Last updated 8 January 2019

Generally, it is not necessary to reveal a criminal conviction in a job or licence application unless specifically asked to do so in accordance with specific provisions of the Criminal Law (Rehabilitation of Offenders) Act 1986 (Qld) (CLRO Act). Examples where an applicant may be asked to reveal any criminal convictions include where the person in question is seeking admission to a profession, where the applicant is seeking to become a police officer or where the person requesting the information has been granted a permit under s 10 of the CLRO Act. Most licence application forms do not require minor traffic violations to be disclosed.

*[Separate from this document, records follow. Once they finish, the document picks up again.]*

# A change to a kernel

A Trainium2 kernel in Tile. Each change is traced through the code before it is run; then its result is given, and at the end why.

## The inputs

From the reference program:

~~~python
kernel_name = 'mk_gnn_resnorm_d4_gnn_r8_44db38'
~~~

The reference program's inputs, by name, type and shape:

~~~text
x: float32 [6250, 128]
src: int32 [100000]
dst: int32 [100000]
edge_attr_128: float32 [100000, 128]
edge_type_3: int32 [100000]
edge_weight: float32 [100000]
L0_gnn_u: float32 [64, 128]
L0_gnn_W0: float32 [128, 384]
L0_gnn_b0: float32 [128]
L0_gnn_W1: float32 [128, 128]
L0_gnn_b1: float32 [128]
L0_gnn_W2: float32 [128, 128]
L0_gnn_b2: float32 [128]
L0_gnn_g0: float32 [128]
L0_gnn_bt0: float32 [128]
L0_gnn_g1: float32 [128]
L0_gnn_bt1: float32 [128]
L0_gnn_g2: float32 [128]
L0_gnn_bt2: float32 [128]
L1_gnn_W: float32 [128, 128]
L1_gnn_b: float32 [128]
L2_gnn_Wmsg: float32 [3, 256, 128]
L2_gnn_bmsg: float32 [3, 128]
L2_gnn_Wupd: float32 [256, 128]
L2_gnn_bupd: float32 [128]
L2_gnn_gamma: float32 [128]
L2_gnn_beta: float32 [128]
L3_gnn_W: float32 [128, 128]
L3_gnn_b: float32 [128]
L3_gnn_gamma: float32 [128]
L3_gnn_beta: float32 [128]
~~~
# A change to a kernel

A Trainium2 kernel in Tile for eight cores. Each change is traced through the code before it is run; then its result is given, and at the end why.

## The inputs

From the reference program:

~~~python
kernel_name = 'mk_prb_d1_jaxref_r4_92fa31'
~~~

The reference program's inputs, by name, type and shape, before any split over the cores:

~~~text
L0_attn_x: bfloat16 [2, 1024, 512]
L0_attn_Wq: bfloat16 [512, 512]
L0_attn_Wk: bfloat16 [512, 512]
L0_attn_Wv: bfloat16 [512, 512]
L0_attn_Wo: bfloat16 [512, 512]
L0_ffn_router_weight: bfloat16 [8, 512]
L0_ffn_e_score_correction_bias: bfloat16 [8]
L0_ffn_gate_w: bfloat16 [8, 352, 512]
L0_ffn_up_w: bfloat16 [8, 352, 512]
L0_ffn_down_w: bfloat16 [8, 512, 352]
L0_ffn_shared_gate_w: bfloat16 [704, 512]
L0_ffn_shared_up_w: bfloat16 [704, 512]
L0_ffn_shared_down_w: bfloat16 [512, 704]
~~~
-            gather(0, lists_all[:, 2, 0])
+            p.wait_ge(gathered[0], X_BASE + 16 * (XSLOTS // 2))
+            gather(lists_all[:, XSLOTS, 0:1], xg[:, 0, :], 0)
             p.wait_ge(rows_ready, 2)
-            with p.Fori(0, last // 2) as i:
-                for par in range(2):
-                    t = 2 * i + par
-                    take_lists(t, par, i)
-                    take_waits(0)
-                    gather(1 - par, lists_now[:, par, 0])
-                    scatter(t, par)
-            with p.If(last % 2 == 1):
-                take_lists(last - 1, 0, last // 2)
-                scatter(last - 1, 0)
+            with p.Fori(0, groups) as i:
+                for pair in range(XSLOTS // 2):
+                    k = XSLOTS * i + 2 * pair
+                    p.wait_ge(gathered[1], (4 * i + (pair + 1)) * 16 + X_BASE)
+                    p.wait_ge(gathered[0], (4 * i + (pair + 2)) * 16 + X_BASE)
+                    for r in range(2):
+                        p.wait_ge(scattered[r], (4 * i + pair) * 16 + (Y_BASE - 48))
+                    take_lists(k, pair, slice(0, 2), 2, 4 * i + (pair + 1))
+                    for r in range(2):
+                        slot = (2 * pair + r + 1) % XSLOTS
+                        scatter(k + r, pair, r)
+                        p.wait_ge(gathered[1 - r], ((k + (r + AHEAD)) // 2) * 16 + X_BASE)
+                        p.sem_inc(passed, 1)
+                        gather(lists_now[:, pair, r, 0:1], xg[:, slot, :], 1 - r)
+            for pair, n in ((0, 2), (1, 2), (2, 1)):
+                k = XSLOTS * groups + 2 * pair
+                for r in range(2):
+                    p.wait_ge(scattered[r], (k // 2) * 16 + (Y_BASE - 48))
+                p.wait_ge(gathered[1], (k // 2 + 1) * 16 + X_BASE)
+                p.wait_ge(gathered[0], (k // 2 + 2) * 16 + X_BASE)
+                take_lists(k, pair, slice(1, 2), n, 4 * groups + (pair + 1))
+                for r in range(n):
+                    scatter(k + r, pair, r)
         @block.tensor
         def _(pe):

The CLRO Act also provides that an offender is not obliged to disclose a conviction if no conviction was recorded. Similarly, a person need not disclose the fact that they were charged with an offence if the charge was dropped or dismissed, or they were acquitted (s 5 CLRO Act).

The CLRO Act also enables an offender who has had a conviction recorded to deny that conviction on oath or under affirmation if:

  • the sentence that resulted from the conviction was non-custodial or was for a term of 30 months (2½ years) imprisonment or less
  • 10 years have elapsed since the conviction was recorded, and during the 10 years the person has not been convicted upon indictment of any other indictable offence. A five-year rehabilitation period applies in relation to offences dealt with summarily (before a magistrate) or where the offender was dealt with as a child.

However, the CLRO Act still requires disclosure of convictions if such disclosure is otherwise required.